Data for this exercise:
--

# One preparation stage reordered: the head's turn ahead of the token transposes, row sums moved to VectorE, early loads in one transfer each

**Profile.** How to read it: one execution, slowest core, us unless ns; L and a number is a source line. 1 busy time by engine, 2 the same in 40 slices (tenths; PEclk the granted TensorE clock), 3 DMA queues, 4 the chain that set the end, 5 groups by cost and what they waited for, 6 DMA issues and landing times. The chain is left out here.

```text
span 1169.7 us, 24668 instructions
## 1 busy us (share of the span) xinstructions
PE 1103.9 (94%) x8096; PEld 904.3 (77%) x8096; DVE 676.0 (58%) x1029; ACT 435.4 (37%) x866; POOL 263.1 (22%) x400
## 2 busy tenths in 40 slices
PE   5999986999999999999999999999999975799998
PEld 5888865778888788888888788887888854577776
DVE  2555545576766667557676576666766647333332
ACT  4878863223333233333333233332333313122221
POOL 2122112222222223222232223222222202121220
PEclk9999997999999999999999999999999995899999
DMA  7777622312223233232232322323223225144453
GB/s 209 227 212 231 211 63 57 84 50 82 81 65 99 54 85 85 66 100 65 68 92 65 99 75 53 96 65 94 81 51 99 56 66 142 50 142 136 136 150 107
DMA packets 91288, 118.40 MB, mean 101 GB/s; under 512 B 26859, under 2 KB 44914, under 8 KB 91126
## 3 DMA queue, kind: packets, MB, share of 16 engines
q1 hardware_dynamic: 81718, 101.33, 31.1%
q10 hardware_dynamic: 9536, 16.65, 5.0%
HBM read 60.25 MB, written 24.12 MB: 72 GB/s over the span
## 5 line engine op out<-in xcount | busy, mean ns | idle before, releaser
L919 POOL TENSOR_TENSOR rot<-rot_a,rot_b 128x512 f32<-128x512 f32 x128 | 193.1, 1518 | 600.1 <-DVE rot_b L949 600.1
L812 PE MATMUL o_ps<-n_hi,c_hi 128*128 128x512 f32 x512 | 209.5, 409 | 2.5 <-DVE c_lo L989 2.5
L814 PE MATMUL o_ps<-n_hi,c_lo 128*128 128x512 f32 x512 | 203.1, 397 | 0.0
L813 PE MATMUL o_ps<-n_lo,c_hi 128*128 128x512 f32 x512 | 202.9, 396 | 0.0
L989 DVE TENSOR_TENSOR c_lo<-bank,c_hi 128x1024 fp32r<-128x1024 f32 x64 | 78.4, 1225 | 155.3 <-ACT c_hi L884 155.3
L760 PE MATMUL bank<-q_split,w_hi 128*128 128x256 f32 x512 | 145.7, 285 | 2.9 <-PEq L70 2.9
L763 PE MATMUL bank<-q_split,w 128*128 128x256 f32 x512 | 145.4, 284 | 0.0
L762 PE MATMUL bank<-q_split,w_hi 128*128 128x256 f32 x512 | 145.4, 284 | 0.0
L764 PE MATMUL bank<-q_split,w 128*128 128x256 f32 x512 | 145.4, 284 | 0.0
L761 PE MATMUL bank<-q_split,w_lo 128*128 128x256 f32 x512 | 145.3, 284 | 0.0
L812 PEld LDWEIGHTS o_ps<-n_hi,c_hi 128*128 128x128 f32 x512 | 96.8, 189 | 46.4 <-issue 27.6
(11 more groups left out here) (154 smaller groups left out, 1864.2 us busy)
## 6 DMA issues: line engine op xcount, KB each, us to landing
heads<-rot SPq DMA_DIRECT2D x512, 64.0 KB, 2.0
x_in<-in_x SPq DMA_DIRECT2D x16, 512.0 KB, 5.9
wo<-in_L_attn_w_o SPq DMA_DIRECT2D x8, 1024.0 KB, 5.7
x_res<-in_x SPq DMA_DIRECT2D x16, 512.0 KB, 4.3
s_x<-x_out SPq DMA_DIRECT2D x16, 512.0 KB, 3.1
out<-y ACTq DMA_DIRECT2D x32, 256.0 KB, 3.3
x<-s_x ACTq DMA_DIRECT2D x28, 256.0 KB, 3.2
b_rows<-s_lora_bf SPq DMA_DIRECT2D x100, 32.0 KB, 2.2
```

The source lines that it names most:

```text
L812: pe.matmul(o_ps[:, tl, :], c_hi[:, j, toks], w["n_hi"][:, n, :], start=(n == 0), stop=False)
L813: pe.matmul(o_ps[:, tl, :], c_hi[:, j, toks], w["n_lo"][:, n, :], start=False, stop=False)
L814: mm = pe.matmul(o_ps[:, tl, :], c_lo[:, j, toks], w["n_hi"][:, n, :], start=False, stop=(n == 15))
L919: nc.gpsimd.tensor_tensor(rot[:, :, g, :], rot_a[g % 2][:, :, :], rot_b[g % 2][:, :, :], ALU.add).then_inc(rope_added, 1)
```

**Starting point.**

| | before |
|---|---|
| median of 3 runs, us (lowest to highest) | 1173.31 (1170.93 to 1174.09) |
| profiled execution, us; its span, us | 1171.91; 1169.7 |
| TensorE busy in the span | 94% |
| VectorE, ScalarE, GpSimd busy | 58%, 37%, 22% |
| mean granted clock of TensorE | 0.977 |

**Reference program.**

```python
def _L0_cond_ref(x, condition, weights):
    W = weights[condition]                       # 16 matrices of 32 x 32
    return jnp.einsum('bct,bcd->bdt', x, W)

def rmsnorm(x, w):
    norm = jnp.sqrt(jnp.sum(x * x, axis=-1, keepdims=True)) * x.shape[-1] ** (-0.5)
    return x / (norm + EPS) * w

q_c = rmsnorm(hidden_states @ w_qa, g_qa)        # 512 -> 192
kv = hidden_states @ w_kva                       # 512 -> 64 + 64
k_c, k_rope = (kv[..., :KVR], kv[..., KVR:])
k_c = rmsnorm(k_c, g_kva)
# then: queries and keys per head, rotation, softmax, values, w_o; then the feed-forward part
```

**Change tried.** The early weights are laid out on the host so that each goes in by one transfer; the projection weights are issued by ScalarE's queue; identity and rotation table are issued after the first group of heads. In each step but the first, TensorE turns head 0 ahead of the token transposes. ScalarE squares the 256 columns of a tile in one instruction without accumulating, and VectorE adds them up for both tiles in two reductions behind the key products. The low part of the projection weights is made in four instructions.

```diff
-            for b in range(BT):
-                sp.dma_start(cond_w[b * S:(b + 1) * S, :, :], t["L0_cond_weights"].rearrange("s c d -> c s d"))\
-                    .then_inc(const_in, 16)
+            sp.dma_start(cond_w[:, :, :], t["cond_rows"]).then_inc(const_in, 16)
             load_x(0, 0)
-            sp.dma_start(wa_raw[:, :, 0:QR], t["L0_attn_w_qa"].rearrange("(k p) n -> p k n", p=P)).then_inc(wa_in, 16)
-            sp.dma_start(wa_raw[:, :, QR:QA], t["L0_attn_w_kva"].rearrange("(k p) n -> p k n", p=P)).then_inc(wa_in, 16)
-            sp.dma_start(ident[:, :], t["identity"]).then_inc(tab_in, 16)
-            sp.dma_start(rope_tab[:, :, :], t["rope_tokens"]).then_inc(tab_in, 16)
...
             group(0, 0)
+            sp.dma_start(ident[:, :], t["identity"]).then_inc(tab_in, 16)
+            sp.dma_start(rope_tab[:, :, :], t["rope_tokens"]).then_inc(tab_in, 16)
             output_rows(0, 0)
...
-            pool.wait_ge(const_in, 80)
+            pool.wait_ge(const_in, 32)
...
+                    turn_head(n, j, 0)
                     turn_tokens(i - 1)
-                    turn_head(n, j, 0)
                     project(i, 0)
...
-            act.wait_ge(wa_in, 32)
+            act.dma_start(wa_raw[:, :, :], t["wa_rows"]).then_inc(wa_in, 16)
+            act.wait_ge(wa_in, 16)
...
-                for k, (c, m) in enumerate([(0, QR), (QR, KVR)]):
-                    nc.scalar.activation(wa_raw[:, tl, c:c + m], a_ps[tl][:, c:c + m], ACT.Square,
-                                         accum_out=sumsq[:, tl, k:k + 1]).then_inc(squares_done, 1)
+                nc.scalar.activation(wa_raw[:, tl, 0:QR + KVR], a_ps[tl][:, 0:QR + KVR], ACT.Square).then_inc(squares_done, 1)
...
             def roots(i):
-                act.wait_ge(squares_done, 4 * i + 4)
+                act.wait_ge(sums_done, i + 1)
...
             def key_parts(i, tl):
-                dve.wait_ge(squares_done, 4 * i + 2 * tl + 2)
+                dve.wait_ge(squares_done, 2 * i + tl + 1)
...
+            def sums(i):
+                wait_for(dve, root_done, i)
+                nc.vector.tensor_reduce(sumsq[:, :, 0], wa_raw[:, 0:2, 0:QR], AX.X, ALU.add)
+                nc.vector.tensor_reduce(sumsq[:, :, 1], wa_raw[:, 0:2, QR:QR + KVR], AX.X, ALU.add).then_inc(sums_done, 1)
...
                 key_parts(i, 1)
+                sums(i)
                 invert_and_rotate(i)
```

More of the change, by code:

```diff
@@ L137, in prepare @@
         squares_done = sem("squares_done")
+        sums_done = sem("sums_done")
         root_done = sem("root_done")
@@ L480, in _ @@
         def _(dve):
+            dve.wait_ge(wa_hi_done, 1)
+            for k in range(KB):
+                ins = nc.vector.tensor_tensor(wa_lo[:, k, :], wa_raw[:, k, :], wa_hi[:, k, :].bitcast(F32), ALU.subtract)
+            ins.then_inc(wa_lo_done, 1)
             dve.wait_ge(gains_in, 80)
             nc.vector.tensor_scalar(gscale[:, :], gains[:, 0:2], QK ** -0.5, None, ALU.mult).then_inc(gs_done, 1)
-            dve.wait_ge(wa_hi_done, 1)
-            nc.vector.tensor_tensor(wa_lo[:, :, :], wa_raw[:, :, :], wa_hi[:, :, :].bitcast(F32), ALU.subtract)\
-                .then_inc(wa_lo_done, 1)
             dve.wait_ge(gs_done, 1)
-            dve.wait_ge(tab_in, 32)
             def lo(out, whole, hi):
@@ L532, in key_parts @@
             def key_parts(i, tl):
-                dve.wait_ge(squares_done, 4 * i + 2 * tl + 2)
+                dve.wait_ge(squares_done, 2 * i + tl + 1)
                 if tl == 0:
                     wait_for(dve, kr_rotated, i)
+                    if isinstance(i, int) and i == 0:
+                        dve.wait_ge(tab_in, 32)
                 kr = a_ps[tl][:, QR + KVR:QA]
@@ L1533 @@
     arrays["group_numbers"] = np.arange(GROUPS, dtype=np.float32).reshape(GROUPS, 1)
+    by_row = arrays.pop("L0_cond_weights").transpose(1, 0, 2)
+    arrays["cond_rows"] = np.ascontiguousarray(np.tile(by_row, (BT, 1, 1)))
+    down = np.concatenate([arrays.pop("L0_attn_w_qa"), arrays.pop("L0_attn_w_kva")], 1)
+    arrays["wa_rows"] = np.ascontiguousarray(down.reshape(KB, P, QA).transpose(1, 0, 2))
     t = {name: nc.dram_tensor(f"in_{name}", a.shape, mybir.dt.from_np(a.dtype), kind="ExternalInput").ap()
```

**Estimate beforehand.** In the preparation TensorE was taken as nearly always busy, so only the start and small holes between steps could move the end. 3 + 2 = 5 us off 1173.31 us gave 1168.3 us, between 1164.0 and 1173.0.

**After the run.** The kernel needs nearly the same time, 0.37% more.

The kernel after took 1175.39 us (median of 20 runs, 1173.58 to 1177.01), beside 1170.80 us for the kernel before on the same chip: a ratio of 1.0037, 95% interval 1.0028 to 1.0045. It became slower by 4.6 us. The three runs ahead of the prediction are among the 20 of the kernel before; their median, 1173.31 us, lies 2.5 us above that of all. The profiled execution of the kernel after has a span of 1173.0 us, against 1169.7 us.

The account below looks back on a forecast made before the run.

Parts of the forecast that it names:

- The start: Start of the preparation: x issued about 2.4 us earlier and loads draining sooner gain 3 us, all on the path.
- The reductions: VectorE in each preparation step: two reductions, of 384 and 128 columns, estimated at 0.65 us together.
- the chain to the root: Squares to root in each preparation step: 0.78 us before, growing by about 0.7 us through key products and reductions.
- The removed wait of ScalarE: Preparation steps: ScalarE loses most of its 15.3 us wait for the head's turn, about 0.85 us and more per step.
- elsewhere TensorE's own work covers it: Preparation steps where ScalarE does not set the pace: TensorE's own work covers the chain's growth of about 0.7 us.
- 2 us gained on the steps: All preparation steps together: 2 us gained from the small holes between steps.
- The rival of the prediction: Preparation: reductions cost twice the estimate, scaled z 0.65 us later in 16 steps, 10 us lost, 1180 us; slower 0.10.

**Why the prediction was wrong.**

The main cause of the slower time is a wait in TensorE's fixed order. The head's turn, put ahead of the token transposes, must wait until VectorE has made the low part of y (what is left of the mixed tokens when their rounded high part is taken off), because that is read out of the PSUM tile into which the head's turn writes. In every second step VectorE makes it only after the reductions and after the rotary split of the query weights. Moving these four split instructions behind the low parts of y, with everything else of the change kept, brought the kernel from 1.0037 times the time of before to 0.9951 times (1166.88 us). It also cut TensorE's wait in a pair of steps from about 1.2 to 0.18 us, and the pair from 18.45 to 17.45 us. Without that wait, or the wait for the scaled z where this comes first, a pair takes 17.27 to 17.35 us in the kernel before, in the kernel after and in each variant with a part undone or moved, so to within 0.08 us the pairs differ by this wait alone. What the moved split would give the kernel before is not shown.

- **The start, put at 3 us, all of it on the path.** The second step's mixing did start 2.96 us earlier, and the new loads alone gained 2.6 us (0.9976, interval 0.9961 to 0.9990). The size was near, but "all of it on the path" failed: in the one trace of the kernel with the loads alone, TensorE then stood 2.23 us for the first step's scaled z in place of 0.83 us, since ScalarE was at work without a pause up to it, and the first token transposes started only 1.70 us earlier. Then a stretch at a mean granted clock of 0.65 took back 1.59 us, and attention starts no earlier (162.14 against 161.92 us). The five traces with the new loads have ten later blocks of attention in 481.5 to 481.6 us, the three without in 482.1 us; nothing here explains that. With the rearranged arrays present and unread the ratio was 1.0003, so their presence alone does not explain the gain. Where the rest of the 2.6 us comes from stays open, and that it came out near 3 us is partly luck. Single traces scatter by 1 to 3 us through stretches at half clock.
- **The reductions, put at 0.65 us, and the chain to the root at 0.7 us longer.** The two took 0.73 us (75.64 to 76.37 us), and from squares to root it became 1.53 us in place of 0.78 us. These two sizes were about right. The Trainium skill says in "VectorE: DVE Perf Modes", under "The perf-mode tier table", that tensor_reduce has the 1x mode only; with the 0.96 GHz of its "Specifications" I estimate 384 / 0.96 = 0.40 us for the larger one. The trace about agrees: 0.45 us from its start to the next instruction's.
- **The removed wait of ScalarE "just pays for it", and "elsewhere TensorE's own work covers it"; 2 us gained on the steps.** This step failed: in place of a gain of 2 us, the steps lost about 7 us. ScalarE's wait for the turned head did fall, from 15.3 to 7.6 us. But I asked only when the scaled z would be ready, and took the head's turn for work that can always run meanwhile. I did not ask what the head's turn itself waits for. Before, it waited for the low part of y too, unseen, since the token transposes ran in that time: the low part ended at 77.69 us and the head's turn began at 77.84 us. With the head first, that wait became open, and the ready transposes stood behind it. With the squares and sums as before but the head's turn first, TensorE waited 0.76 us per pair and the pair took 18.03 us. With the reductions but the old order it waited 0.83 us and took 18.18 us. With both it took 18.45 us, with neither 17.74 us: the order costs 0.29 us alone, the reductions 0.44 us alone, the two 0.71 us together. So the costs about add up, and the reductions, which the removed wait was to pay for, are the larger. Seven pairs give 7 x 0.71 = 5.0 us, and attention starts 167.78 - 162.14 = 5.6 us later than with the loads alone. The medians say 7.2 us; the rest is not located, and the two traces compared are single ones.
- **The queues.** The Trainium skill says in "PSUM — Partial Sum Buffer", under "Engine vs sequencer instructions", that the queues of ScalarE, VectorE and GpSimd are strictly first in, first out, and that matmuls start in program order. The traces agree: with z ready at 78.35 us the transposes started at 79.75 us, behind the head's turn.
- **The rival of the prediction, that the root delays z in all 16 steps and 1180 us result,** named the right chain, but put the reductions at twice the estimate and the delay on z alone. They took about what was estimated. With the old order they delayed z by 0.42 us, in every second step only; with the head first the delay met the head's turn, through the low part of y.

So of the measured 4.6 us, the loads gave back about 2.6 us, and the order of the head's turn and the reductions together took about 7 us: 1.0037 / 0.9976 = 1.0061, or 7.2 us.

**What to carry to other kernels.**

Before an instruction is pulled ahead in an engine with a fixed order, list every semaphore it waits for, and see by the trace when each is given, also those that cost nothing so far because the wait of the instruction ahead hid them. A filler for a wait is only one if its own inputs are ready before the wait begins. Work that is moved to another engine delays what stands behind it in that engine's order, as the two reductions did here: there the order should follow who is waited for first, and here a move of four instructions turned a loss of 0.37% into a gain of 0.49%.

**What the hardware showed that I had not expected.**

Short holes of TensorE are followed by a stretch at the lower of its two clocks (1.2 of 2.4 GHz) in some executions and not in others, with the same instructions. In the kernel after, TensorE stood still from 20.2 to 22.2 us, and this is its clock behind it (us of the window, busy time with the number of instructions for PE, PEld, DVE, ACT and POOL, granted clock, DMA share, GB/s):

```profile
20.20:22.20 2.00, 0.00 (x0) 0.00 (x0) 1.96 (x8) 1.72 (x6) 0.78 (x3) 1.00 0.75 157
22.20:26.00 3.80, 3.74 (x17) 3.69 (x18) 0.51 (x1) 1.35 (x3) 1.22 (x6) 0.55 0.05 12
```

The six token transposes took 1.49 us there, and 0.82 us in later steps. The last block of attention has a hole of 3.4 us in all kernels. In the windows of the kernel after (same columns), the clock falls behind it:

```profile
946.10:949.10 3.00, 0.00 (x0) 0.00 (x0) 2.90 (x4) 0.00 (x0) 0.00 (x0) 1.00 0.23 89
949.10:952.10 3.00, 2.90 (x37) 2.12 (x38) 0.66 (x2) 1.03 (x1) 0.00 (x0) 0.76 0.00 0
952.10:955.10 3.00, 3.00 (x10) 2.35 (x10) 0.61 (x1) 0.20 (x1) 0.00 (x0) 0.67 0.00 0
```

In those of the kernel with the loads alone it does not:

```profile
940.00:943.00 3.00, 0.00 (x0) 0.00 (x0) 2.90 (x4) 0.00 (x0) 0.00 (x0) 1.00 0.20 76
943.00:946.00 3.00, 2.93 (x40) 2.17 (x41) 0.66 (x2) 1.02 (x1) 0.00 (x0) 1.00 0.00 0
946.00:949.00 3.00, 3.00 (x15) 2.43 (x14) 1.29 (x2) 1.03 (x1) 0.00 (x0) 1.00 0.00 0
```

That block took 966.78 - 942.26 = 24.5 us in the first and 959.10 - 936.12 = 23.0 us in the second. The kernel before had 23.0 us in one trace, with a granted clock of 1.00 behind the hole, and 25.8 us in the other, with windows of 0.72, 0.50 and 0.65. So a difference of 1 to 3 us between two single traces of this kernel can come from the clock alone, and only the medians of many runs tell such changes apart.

--

Exercise goal:
All lines above that contain "bitcast" are required in the answer.

Solution:
+                ins = nc.vector.tensor_tensor(wa_lo[:, k, :], wa_raw[:, k, :], wa_hi[:, k, :].bitcast(F32), ALU.subtract)
-            nc.vector.tensor_tensor(wa_lo[:, :, :], wa_raw[:, :, :], wa_hi[:, :, :].bitcast(F32), ALU.subtract)\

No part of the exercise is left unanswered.